La etiqueta de ‘candidata ministra’ se ha convertido en un lastre para Diana Morant, alimentado por los fracasos electorales de otras ministras-candidatas.

Fuentes del PSPV consultadas por este diario lamentan que el debate se haya desviado hacia la disyuntiva de si Morant debe o no acelerar su marcha del Ministerio. El secretario de Organización del partido, Vicent Mascarell, tuvo que aclarar que «la Comunidad Valenciana ya es su máxima prioridad». Pero el daño comunicativo es real y se suma a los casos de corrupción que afectan al PSOE.

La sombra de María Jesús Montero en Andalucía y de Pilar Alegría en Aragón planea sobre la dirigente valenciana. Ambas compitieron como candidatas autonómicas sin renunciar a sus carteras y cosecharon resultados desastrosos para el PSOE. Morant busca distanciarse: «Hablamos de circunstancias distintas y territorios diferentes», afirmó. Y fía su opción a un factor diferencial: en la Comunitat Valenciana sí percibe pulsión de cambio.

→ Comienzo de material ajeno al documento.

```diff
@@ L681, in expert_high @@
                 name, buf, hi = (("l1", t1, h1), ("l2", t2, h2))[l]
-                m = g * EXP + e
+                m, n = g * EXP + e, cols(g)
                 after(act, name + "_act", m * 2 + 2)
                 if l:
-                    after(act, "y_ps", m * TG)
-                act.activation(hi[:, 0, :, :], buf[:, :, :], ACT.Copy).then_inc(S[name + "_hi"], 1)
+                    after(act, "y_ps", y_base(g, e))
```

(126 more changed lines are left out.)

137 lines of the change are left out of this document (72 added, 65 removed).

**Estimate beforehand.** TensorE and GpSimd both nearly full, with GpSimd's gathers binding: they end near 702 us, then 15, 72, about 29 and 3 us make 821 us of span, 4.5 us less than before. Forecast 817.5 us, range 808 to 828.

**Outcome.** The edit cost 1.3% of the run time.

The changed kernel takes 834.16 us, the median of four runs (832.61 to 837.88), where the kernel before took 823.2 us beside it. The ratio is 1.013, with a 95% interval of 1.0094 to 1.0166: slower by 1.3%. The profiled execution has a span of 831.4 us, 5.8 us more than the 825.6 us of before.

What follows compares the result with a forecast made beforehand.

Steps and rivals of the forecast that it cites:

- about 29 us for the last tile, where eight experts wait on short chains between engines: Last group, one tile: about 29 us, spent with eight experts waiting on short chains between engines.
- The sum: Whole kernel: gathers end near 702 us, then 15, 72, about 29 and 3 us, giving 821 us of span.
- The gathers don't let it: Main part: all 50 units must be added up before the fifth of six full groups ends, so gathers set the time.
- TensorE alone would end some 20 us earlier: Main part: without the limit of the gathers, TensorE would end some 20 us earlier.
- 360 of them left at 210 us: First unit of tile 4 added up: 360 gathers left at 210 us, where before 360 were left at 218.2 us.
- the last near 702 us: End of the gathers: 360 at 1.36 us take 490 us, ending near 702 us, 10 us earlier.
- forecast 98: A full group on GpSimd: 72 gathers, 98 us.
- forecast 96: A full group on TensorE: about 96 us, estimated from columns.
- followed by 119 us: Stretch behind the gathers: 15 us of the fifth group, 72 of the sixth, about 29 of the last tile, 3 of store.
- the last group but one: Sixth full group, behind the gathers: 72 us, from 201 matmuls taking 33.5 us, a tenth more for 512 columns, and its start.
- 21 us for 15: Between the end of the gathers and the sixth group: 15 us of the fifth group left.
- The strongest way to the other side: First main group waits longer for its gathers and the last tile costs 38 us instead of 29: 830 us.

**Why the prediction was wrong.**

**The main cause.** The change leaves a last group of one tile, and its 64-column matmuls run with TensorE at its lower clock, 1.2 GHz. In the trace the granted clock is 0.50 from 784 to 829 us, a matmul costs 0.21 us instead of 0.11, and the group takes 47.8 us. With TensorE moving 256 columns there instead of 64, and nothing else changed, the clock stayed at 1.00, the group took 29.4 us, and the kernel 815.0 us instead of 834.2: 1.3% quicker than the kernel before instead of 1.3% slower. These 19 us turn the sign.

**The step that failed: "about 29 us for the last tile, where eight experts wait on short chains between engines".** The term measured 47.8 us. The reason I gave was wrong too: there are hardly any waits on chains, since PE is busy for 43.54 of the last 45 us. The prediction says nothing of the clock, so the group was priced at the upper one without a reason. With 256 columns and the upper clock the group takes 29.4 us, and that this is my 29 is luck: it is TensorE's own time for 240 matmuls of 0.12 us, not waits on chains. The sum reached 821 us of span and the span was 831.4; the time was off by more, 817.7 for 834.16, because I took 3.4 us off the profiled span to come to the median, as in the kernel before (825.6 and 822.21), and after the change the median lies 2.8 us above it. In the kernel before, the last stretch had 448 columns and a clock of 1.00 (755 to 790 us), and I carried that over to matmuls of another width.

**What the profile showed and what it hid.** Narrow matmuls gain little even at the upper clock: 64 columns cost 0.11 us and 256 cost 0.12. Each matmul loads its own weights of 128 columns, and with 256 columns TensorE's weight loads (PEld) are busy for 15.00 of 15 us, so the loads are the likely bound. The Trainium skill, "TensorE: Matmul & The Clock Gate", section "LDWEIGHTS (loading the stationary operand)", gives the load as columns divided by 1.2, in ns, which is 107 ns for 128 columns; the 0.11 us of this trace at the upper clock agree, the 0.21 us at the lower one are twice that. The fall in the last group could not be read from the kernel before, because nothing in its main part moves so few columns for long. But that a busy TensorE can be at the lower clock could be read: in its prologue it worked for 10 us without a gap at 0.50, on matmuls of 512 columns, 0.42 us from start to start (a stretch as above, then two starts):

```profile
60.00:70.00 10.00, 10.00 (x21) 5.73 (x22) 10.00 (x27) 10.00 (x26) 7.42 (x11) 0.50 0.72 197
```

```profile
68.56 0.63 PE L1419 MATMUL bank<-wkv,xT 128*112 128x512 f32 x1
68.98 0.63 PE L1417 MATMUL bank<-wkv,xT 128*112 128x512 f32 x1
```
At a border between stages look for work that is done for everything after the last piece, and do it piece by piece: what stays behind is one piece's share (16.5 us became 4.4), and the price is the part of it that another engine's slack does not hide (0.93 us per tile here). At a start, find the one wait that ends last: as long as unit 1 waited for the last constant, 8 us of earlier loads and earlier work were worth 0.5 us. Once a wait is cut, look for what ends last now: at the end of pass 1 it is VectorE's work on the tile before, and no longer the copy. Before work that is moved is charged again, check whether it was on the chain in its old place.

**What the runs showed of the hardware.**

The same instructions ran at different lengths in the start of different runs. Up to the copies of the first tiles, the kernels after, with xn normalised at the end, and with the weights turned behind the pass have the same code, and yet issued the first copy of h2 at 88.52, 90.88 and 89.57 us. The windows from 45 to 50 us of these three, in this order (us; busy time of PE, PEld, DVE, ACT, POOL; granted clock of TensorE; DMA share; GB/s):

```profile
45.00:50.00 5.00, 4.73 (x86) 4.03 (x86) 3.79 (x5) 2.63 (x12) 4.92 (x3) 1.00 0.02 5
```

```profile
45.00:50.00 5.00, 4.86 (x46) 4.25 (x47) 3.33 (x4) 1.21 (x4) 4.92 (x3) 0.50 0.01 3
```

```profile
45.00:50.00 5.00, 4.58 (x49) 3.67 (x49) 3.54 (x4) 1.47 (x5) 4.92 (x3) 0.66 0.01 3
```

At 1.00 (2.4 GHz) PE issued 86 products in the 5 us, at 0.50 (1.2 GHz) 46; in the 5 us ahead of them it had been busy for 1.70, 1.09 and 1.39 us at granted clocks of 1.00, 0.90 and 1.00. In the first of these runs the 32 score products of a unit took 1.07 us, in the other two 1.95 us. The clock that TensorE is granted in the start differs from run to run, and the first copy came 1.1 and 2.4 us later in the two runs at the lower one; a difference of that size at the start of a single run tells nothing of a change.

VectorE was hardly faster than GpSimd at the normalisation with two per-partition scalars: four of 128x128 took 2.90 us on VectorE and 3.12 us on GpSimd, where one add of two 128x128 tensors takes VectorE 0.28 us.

De hecho, la delicada situación que atravesó el PP valenciano a raíz de la dana de 2024 —la Depresión Aislada en Niveles Altos que provocó inundaciones devastadoras— ha abierto una brecha de credibilidad que el PSPV intenta capitalizar. A ello se suma la fortaleza de Compromís, el partido de izquierdas valenciano, que podría facilitar una suma alternativa a la mayoría del bloque de derechas que hoy gobierna el Consell (el gobierno autonómico) gracias al pacto PP-Vox.

El Escenario Valenciano

La candidatura de Morant se desenvuelve en un tablero donde la gestión de la dana sigue siendo una herida abierta. El PP, con Juanfran Pérez Llorca al frente y el apoyo de Vox, gobierna la Generalitat desde 2024, pero los efectos de la catástrofe natural han erosionado su imagen. Para el PSPV, la combinación de desgaste del Consell y el tirón de Compromís abre una ventana de oportunidad que no se da en otros territorios, como reconocen en Ferraz.

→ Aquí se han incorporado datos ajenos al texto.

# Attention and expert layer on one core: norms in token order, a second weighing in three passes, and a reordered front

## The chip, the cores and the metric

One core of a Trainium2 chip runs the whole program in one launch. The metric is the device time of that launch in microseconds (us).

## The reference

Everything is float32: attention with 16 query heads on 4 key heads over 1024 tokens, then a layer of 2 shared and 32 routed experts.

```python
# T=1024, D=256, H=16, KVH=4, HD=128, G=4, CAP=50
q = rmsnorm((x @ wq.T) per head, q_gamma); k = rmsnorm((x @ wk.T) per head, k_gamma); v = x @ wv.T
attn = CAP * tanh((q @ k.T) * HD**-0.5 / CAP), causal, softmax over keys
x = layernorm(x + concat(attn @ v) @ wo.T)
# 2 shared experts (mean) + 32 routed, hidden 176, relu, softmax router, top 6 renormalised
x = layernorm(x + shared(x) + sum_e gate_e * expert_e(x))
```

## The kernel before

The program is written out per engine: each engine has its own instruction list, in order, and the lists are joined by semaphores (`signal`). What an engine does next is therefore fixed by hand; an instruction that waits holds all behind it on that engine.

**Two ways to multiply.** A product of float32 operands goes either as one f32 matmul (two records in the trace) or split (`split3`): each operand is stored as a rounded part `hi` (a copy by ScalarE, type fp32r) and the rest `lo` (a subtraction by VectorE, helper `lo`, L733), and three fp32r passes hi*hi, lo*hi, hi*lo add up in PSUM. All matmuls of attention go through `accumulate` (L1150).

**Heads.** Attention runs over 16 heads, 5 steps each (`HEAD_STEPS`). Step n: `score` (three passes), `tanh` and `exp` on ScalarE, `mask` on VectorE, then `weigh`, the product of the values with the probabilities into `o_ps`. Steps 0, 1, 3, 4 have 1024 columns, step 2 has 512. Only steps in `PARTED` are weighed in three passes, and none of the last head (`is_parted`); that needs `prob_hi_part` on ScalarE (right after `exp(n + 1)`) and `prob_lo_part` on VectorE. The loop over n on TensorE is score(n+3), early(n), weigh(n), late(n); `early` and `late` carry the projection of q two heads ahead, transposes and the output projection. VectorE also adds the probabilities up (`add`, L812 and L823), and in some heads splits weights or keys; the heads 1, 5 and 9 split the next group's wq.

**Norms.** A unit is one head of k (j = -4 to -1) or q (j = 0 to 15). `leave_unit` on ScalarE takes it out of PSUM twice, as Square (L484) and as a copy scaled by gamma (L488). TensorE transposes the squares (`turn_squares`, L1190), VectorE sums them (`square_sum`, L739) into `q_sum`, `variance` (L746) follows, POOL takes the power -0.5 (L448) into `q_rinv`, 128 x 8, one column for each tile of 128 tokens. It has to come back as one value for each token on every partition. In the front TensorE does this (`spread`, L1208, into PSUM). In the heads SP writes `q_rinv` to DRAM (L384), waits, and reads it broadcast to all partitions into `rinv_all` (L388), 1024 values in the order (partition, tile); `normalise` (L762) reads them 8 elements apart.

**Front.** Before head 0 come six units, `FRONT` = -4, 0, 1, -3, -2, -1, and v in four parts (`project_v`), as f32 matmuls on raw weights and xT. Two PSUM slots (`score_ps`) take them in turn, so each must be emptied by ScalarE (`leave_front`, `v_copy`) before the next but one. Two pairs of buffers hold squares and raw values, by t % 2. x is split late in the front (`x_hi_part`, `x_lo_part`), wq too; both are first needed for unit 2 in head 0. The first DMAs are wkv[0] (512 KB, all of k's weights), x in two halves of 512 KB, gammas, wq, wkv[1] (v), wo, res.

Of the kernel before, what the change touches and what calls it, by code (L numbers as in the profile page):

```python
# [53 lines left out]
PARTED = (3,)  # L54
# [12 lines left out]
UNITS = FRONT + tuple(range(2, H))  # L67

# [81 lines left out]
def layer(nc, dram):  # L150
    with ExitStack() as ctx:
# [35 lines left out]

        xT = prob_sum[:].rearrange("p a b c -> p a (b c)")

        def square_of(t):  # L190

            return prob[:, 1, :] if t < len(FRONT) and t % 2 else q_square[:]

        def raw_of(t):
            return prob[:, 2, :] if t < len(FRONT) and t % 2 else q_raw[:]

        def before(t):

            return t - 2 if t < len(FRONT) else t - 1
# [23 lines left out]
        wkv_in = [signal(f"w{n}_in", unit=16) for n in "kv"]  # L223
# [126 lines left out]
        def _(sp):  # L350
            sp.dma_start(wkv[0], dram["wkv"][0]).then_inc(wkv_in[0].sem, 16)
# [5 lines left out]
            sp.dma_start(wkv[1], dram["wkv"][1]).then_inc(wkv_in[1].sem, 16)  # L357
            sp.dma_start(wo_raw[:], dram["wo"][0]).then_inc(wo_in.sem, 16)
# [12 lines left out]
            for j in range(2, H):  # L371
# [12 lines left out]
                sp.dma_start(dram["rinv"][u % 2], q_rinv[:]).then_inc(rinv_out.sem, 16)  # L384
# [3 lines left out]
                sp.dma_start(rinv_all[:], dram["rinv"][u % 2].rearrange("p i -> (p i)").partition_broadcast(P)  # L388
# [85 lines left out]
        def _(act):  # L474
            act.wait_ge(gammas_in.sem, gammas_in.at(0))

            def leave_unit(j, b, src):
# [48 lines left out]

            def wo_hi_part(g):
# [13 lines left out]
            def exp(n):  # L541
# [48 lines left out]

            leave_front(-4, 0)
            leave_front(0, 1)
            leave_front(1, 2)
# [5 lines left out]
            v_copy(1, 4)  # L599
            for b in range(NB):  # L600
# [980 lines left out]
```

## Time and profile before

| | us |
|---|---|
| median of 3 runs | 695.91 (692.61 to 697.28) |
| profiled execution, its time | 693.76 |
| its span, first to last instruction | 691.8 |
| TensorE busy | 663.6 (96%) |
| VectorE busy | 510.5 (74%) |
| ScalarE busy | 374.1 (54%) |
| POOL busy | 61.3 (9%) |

A nivel nacional, la doble dedicación de Morant es el último capítulo de una estrategia que el PSOE ha intentado en varias comunidades y que el PP ha sabido castigar. Desde Madrid, el Gobierno de Pedro Sánchez mantiene su apoyo a la ministra, pero el propio debate sobre su permanencia en el Consejo de Ministros demuestra que la figura del candidato a tiempo parcial es una hipoteca electoral. La comparación con los precedentes de Montero y Alegría, mencionados explícitamente en círculos del PP, no ayuda. El Congreso de los Diputados, aunque lejos del foco valenciano, observa con atención cómo evoluciona la campaña en un feudo que históricamente ha sido decisivo para las mayorías nacionales.

La proyección inmediata sitúa el foco en las próximas autonómicas, aún sin fecha pero previstas para la primavera de 2027. El calendario aprieta y la presión sobre Morant para que defina una fecha de renuncia no hará más que crecer. Mientras, Pérez Llorca espera la confirmación de Génova como candidato del PP y Vox mantiene su pulso dentro del Consell. La incógnita es si la izquierda valenciana conseguirá articular una alternativa creíble que devuelva a los socialistas a la presidencia de la Generalitat, o si la etiqueta de «candidata ministra» acabará pesando más que el desgaste del gobierno autonómico.

Ficha del Caso

  • El caso: Diana Morant formaliza su candidatura a la Generalitat Valenciana como secretaria general del PSPV-PSOE sin renunciar a su cargo como ministra de Ciencia, una doble dedicación que el PP utiliza como ariete político.
  • Datos importantes: Morant evita fijar fecha de salida; el presidente de la Generalitat, Juanfran Pérez Llorca, la acusa de no priorizar la Comunidad; el PSOE ya probó esta fórmula con Montero en Andalucía (2022) y Alegría en Aragón (2023), con derrotas claras.
  • Resumen: La condición de ministra-candidata se ha convertido en un factor de desgaste añadido en un contexto valenciano marcado por la dana y la fortaleza de Compromís, lo que hará que la presión para que Morant se centre en exclusiva en la campaña vaya en aumento a medida que se acerquen las elecciones de 2027.